--- Source material Enclosed Below ---

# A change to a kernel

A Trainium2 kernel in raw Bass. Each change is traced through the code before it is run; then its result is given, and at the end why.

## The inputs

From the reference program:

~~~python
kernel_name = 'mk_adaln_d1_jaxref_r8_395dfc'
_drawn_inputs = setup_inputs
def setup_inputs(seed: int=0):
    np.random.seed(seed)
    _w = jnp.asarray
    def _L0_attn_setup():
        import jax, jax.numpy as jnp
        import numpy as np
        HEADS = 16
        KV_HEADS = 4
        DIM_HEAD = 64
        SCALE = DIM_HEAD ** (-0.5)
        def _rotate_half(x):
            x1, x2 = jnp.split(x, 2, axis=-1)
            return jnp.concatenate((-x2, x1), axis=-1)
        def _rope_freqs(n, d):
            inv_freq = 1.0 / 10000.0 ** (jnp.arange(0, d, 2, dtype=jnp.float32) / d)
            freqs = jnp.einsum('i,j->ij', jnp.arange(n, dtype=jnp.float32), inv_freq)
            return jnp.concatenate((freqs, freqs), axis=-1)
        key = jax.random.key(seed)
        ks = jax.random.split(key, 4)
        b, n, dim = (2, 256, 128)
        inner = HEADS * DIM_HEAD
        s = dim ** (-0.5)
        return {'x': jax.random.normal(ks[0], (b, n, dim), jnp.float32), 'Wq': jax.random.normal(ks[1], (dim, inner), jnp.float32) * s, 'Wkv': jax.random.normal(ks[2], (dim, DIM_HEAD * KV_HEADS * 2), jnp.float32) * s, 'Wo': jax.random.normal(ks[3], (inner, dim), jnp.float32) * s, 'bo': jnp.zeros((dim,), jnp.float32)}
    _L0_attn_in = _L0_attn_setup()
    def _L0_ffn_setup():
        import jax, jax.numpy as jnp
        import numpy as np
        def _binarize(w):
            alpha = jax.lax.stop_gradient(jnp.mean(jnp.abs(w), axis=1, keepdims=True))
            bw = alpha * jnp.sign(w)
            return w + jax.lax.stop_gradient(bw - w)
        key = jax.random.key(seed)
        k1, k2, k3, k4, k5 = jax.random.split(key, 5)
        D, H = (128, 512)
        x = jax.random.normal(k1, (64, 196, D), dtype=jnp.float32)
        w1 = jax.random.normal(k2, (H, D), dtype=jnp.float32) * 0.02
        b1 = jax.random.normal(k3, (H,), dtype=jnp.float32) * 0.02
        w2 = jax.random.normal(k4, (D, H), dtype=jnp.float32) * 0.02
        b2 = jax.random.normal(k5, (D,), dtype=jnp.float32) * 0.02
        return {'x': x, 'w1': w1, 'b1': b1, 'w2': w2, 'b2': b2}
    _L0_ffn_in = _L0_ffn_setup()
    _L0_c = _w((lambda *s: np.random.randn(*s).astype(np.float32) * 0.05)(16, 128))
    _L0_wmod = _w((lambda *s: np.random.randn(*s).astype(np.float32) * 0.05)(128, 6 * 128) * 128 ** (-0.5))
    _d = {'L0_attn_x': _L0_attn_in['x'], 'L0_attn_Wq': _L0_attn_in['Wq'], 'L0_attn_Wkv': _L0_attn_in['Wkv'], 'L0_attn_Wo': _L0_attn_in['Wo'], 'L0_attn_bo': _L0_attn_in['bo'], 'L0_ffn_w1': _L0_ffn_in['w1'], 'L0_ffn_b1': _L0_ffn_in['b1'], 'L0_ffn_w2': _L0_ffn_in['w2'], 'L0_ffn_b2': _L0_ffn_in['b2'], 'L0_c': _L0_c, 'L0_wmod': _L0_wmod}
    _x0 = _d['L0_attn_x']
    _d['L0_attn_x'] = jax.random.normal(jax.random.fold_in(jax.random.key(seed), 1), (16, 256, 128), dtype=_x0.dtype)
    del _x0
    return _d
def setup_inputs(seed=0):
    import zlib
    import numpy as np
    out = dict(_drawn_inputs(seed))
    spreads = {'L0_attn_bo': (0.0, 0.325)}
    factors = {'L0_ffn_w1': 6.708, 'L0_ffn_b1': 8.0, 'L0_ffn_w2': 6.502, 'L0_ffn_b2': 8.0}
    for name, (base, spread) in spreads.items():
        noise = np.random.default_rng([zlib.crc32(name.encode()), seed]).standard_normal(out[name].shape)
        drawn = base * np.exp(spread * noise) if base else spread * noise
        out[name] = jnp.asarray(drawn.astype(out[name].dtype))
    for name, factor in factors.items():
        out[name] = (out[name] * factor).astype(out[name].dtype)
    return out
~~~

--- End of Enclosed Source material ---

> Task details
What is needed is a copy of every line above in which "alpha" appears.

> Result below
            alpha = jax.lax.stop_gradient(jnp.mean(jnp.abs(w), axis=1, keepdims=True))
            bw = alpha * jnp.sign(w)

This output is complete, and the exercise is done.